YOUR OBJECTIVE: Once the line containing "L0_attn_bv: float32 [128]" is located, output it and every line after it through the end of the records, exactly as written and nothing else.
*** EXTRACTED MATERIAL ***
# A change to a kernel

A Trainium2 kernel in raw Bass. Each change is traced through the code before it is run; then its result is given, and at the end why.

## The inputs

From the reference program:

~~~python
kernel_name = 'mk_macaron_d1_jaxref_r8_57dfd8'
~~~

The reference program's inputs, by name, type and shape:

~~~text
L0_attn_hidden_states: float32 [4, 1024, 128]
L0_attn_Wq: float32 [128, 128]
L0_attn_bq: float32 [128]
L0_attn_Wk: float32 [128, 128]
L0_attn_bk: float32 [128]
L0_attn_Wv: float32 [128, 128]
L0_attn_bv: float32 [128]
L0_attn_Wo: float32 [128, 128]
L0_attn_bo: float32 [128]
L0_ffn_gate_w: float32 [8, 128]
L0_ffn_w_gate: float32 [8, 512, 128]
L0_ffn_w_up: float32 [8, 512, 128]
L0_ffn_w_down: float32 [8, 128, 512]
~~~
***
RESPONSE AREA:
L0_attn_bv: float32 [128]
L0_attn_Wo: float32 [128, 128]
L0_attn_bo: float32 [128]
L0_ffn_gate_w: float32 [8, 128]
L0_ffn_w_gate: float32 [8, 512, 128]
L0_ffn_w_up: float32 [8, 512, 128]
L0_ffn_w_down: float32 [8, 128, 512]
~~~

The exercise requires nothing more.